The left figure in A shows the input data without any processing, and the curve is sigmoid function. If the data is in a region with a very small gradient, the learning rate will be slow or even fall into a long period of stagnation. After subtracting the mean and dividing the variance, the data is moved to the central region as shown in the figure on the right. For most activation functions, the gradient in this region is maximum or gradient (e.g. ReLU), which can be seen as an effective means to combat gradient loss. If you do that for one layer, if you do that for each layer, the distribution of the data is always in the region that is sensitive to change, so you don’t have to worry about the distribution of the data, so it’s more efficient to train.

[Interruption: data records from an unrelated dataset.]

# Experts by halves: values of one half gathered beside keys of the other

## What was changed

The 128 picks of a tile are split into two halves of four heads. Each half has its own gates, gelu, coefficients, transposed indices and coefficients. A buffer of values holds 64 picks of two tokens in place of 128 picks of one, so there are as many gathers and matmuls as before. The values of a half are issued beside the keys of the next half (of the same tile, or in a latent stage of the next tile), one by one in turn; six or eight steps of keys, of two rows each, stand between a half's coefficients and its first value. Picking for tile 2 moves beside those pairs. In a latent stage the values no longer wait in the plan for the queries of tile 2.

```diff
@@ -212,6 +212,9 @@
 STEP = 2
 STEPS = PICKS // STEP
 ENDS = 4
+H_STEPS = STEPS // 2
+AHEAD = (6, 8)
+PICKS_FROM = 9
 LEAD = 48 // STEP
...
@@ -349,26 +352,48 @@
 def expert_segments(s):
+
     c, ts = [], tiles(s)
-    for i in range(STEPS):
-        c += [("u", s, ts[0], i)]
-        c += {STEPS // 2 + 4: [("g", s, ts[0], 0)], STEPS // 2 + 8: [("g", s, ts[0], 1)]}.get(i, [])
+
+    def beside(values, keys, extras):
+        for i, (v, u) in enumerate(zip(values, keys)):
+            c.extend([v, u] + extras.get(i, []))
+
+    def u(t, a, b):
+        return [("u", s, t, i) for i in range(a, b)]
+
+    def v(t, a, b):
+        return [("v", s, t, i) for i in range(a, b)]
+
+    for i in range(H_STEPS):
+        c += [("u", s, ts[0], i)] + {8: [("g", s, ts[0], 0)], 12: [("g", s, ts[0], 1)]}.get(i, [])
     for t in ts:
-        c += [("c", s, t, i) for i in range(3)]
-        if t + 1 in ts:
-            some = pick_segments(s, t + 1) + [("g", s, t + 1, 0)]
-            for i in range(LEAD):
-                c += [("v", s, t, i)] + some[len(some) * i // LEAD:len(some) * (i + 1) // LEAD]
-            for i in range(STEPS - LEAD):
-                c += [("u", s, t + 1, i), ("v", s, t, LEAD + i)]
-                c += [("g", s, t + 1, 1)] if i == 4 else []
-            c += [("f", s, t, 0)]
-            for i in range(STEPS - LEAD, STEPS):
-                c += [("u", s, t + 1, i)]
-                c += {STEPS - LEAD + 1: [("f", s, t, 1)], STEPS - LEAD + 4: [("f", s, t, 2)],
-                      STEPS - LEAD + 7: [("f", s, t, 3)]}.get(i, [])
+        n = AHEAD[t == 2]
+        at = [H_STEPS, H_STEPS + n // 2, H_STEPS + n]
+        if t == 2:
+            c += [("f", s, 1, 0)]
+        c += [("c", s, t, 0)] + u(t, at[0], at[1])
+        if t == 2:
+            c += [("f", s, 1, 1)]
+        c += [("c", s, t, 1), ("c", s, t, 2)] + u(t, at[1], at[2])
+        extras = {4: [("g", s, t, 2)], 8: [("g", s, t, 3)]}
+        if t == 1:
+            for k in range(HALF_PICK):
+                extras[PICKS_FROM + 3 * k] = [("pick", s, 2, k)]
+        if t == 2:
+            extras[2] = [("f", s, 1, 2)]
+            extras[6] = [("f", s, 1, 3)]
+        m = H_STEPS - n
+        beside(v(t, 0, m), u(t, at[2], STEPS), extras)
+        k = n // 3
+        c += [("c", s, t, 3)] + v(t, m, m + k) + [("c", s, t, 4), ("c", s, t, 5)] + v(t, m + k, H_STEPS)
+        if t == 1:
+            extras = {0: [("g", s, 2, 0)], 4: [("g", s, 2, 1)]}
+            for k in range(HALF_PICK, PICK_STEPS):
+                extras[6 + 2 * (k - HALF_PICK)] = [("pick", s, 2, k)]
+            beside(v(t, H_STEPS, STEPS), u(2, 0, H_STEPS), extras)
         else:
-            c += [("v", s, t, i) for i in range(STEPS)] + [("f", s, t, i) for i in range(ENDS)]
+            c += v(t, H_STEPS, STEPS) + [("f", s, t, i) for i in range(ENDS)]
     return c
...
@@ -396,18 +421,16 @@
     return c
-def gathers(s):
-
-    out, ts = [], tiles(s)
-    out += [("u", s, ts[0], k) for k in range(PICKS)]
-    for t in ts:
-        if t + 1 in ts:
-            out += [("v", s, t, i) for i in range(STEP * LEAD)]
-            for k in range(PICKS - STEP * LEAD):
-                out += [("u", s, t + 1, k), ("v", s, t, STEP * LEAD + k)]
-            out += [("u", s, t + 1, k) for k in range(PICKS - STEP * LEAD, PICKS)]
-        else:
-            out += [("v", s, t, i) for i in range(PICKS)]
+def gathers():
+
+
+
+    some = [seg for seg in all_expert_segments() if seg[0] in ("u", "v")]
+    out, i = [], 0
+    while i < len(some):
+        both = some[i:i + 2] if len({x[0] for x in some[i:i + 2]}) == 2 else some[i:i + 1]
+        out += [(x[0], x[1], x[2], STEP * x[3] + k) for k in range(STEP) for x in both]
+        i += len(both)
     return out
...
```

So why is there a fourth step, isn’t it just subtracting the mean and dividing the variance to get the desired effect? We consider that the distribution obtained by subtracting the mean and dividing the variance is a normal distribution. Can we think that the normal distribution is the best or best characteristic distribution of our training samples? Cannot, such as the data itself is very asymmetrical, or activation function is not necessarily a variance data for one of the best effect, such as Sigmoid activation function, the gradient changes very little between 1 and 1, so the effect of nonlinear transformation cannot very good reflected, in other words, the average reduction in addition to the variance after operation may weaken the performance of the network! In response to this situation, a fourth step is added after the first three steps to complete true batch normalization.

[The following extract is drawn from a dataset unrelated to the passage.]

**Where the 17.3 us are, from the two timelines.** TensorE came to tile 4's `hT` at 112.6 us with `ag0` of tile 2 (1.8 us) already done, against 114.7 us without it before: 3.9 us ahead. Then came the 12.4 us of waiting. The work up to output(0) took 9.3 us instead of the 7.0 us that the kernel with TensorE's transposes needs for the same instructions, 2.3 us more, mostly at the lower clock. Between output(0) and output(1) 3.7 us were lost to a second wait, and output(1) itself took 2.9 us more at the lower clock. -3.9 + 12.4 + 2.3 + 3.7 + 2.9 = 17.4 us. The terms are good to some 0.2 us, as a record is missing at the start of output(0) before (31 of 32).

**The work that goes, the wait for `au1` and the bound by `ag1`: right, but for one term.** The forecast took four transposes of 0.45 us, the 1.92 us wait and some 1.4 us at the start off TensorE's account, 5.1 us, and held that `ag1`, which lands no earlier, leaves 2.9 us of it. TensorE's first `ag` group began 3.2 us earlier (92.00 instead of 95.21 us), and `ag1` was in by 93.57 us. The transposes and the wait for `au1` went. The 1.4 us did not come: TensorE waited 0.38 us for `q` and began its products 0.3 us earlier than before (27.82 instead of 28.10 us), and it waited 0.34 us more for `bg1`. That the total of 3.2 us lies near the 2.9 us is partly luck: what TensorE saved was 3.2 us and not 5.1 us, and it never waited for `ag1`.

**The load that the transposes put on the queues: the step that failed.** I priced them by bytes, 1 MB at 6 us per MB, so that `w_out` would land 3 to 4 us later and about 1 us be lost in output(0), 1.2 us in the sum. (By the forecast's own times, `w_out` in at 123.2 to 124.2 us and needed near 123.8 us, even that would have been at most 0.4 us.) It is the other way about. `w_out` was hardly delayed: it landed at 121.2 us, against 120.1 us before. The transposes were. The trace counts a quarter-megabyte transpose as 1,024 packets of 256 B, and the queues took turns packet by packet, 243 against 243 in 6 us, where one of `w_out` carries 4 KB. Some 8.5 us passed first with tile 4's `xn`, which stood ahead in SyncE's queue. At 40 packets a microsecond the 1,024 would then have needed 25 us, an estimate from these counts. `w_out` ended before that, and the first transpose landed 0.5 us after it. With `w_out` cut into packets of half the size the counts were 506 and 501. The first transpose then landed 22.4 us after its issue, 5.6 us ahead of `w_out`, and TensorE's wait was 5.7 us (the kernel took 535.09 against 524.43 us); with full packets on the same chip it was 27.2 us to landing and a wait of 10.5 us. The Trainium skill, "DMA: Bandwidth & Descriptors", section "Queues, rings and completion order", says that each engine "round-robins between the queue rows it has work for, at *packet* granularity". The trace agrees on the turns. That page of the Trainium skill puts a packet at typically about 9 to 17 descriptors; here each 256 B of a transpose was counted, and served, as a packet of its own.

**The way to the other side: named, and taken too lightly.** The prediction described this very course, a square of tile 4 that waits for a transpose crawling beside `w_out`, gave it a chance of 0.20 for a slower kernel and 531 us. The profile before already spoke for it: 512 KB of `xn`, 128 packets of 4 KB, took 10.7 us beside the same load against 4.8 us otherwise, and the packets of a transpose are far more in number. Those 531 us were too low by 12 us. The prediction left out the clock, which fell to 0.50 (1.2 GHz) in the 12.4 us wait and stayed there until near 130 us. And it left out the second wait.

The essence of BN is to make use of optimization to change the size of variance and mean position, so that the new distribution is more consistent with the real distribution of data and ensure the nonlinear expression ability of the model. The extreme case of BN is that the two parameters are equal to the mini-batch mean and variance, so the data and the input will be exactly the same after the batch normalization. Of course, the normal case will be different.

How do we figure out the mean and variance?

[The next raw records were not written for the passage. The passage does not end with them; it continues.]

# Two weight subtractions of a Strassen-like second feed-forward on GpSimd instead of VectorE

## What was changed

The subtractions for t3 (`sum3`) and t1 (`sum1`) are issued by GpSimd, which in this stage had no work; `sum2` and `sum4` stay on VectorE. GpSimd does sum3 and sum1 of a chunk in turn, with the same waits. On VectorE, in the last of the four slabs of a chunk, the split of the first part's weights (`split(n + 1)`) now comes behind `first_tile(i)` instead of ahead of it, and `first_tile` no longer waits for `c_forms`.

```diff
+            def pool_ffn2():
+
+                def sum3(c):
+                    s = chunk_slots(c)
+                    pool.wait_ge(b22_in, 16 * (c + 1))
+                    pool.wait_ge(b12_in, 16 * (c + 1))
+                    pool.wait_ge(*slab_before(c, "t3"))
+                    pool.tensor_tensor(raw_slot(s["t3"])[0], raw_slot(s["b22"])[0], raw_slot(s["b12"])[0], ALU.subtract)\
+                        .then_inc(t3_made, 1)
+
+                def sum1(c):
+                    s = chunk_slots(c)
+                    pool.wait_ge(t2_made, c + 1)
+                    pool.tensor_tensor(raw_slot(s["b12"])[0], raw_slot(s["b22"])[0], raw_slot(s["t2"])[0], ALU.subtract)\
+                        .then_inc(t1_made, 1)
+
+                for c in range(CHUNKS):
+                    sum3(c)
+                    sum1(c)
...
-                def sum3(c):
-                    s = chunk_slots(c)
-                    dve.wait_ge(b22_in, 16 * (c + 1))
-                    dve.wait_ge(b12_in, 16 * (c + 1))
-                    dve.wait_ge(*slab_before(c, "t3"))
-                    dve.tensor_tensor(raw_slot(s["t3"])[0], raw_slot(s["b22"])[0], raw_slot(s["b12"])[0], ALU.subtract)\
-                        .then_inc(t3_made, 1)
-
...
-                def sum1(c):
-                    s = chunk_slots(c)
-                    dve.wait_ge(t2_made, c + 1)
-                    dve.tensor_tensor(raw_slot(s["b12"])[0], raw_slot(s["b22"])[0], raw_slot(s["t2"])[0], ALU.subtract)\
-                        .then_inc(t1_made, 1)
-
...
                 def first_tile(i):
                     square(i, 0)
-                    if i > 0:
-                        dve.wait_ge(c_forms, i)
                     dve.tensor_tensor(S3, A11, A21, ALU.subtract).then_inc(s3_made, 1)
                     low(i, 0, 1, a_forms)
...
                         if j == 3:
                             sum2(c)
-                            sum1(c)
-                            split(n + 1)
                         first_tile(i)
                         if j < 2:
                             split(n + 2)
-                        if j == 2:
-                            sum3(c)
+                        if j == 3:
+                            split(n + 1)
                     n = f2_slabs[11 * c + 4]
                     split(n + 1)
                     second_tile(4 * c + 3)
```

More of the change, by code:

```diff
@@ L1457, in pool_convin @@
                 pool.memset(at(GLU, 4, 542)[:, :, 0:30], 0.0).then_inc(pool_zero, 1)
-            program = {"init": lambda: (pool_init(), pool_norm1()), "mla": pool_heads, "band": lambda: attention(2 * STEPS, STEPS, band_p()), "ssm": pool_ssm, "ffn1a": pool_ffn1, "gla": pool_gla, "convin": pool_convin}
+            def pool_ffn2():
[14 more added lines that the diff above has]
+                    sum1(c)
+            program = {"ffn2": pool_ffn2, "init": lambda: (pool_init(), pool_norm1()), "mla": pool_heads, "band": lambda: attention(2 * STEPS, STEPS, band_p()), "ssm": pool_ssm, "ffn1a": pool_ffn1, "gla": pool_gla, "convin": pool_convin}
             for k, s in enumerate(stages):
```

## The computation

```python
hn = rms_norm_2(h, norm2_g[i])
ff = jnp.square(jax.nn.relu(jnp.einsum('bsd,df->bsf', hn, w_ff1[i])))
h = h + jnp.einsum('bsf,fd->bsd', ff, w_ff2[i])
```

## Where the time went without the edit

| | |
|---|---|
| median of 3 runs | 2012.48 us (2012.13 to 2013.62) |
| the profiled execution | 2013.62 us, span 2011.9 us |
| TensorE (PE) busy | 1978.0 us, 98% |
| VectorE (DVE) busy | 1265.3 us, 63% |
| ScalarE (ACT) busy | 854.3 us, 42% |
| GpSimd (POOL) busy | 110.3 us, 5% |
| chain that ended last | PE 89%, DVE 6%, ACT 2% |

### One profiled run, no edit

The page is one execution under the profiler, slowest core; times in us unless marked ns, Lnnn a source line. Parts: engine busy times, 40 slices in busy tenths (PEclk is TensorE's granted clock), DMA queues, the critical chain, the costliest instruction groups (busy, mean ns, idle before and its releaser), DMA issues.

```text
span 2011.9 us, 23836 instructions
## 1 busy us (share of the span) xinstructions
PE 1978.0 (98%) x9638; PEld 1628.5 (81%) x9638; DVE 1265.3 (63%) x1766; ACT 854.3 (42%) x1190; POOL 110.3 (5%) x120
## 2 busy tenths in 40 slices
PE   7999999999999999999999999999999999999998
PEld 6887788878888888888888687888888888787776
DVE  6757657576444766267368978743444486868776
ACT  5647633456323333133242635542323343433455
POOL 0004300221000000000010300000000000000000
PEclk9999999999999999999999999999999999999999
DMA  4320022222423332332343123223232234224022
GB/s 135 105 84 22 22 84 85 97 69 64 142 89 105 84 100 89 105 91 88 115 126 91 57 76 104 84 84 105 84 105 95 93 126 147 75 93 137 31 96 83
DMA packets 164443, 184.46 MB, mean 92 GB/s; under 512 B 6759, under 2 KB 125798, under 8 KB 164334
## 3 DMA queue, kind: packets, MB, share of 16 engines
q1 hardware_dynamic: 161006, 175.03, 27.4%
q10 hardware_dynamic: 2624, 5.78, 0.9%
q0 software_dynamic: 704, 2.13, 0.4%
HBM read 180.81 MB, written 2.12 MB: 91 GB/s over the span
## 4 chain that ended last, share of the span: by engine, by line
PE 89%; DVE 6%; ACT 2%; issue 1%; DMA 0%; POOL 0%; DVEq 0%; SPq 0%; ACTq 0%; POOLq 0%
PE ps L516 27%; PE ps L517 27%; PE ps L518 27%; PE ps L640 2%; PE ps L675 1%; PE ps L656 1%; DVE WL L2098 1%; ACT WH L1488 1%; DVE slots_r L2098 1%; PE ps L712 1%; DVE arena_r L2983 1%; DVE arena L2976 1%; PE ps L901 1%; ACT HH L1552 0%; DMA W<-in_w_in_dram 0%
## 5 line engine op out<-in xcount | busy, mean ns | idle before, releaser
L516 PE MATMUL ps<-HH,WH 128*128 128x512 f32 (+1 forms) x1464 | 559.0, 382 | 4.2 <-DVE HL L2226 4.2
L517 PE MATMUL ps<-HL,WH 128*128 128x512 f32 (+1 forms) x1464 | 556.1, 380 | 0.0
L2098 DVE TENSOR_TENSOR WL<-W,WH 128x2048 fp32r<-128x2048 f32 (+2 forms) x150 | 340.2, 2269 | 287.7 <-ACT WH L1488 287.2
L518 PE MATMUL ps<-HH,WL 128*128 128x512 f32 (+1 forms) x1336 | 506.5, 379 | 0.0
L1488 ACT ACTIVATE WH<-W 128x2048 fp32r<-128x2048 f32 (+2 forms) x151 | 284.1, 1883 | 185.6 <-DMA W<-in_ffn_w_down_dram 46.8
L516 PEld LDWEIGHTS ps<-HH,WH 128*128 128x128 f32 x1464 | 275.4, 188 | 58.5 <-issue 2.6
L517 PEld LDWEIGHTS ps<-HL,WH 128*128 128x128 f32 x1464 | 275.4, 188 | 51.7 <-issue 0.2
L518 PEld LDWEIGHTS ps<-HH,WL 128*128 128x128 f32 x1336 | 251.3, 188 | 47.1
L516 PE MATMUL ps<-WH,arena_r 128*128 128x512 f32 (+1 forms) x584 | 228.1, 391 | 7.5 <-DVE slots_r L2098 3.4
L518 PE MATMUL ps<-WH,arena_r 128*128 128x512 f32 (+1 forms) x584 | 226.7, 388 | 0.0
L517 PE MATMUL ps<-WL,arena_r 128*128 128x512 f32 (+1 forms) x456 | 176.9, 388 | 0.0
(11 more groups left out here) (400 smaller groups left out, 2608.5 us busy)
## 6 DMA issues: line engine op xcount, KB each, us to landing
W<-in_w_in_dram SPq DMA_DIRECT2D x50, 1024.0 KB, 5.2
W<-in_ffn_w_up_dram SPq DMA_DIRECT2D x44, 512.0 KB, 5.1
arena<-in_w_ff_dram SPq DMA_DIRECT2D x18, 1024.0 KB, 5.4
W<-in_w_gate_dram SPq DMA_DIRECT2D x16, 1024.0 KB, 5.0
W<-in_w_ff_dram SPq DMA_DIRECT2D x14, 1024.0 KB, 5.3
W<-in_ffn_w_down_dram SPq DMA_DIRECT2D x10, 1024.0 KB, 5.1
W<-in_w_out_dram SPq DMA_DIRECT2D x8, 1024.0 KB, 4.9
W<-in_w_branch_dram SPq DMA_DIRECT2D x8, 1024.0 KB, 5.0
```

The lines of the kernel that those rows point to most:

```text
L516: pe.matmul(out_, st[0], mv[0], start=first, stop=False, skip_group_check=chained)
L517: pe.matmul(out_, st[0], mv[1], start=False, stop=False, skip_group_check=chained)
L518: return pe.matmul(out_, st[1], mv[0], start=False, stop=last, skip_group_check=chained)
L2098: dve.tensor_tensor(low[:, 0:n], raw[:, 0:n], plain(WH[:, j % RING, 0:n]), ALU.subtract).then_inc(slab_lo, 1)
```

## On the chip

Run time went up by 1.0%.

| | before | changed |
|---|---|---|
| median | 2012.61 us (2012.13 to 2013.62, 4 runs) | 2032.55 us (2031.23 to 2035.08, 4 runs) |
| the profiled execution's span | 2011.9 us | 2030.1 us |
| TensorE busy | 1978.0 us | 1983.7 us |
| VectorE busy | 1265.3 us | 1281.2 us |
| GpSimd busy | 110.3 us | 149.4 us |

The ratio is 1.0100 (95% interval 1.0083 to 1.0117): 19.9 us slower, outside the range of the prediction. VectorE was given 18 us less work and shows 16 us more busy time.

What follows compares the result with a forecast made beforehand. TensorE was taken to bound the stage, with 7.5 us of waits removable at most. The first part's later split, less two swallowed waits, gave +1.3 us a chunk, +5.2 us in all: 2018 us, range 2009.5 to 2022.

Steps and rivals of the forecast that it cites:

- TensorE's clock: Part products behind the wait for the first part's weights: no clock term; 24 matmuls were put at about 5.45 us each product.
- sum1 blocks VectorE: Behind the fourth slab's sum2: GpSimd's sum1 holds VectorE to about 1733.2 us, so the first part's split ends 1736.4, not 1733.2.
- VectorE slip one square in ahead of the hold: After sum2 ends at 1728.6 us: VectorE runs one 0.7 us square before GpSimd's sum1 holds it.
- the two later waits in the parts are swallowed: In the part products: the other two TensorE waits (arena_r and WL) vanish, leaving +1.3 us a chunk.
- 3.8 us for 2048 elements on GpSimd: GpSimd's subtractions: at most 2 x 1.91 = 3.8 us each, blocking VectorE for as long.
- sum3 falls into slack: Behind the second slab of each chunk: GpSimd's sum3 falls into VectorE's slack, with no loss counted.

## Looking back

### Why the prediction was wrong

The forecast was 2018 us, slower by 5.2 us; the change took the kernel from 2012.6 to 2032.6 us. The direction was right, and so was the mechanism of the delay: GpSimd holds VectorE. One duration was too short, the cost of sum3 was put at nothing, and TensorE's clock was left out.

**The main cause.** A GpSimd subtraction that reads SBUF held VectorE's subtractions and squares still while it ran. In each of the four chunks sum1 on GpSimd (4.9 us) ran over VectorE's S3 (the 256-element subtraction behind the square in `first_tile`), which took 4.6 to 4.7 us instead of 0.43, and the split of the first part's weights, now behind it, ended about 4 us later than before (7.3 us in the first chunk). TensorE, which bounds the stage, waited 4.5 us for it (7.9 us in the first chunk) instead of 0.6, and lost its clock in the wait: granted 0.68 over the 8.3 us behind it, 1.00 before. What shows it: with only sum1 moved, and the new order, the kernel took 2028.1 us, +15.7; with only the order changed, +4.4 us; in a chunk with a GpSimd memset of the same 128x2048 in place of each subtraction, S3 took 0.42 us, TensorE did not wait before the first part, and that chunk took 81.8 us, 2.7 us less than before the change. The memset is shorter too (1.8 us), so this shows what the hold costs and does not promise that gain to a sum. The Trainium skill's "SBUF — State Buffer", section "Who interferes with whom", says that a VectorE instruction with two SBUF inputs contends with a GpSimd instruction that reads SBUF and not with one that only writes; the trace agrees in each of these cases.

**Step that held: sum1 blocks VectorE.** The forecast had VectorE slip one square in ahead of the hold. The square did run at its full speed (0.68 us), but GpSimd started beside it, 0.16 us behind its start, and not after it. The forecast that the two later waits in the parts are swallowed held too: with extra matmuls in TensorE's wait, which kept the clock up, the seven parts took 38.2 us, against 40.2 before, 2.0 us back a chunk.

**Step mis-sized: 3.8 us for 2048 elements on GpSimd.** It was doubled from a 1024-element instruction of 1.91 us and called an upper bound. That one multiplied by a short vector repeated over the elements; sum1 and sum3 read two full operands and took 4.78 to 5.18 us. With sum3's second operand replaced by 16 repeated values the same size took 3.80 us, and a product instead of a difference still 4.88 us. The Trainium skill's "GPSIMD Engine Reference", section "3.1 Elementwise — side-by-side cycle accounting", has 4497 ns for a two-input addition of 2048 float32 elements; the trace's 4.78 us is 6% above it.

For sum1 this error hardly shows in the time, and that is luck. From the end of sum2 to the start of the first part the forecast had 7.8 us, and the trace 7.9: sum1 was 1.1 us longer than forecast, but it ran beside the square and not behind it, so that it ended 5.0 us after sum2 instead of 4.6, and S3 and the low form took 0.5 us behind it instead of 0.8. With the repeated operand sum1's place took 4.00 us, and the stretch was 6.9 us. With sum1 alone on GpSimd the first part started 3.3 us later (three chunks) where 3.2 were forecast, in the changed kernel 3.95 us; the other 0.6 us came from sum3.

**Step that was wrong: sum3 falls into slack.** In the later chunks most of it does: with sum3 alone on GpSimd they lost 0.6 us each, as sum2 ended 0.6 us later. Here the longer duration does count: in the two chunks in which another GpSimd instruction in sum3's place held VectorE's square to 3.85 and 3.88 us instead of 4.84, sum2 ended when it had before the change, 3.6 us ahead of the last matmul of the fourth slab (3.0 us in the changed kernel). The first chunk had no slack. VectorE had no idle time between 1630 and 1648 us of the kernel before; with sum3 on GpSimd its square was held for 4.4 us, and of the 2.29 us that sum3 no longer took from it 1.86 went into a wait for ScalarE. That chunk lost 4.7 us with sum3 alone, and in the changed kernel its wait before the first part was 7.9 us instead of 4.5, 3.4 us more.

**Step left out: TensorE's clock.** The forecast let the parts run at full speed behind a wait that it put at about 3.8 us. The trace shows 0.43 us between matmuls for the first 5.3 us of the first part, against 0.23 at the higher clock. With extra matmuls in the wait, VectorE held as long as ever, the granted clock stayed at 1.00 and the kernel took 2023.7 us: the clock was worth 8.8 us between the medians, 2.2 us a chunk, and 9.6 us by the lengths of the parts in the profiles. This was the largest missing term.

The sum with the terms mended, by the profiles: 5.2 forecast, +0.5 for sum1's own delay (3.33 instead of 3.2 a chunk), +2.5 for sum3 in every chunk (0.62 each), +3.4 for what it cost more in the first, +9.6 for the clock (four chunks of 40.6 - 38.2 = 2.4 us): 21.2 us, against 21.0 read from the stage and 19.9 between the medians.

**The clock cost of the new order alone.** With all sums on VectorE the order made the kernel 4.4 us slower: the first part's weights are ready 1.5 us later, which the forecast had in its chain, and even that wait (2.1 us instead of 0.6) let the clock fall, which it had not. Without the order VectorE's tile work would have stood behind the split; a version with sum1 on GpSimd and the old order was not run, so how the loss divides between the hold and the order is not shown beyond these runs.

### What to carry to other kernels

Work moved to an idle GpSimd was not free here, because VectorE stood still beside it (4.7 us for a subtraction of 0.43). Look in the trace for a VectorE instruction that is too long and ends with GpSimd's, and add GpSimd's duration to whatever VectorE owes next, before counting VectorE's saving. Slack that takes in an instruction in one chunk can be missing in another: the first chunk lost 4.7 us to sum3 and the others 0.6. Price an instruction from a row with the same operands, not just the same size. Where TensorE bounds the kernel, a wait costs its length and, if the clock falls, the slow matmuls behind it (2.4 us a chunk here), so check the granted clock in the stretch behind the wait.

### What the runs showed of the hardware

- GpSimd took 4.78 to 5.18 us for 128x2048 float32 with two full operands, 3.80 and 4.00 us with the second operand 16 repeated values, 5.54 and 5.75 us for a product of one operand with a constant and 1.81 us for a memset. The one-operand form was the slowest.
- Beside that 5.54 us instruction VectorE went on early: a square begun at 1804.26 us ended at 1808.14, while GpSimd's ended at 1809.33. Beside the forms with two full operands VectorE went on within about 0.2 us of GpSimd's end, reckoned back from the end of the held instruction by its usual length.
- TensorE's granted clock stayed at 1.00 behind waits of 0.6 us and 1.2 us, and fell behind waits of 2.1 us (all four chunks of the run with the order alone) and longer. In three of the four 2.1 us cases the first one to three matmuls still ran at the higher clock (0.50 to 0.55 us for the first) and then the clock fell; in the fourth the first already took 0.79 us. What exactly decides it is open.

In the training, we will solve the mean and variance of the same batch of data, and then normalize the operation. But what about our mean and variance for the prediction? For example, when we predict a single sample, how can we calculate the mean sum? In fact, the mean and variance used in the prediction phase also come from the training set. For example, during model training, we recorded the mean value and variance of each batch. After the training, we calculated the expected value of the mean value and variance of the entire training sample as the mean value and variance of BN when we made prediction:

In the final test phase, the formula for BN is:

As for the position of BN, the independent variable X of the S-type function S (x) is the result of BN processing before the nonlinear activation function in CNN. Therefore, the calculation formula of forward conduction should be:

In fact, because the bias parameter B is useless after going through the BN layer, it will also be normalized by the mean. Of course, there is a β parameter behind the BN layer as the bias term, so the parameter B can not be used. So the BN layer + activation layer becomes:

CNN in the BN

Notice that everything I’ve written is a little bit different for the general case, for the convolutional neural network. Since the features of convolutional neural network correspond to the whole characteristic response graph, BN should also be made in units of response graph rather than in dimensions. For example, at a certain layer, the batch size is M and the response graph size is W ×h, so the amount of BN data is M × W ×h.

BN plays a very obvious role in the deep neural network: when the neural network training encounters slow convergence speed, or “gradient explosion” and other untrainable situations, BN can be tried to solve them. At the same time, BN can also be added to accelerate model training and even improve model accuracy in conventional use.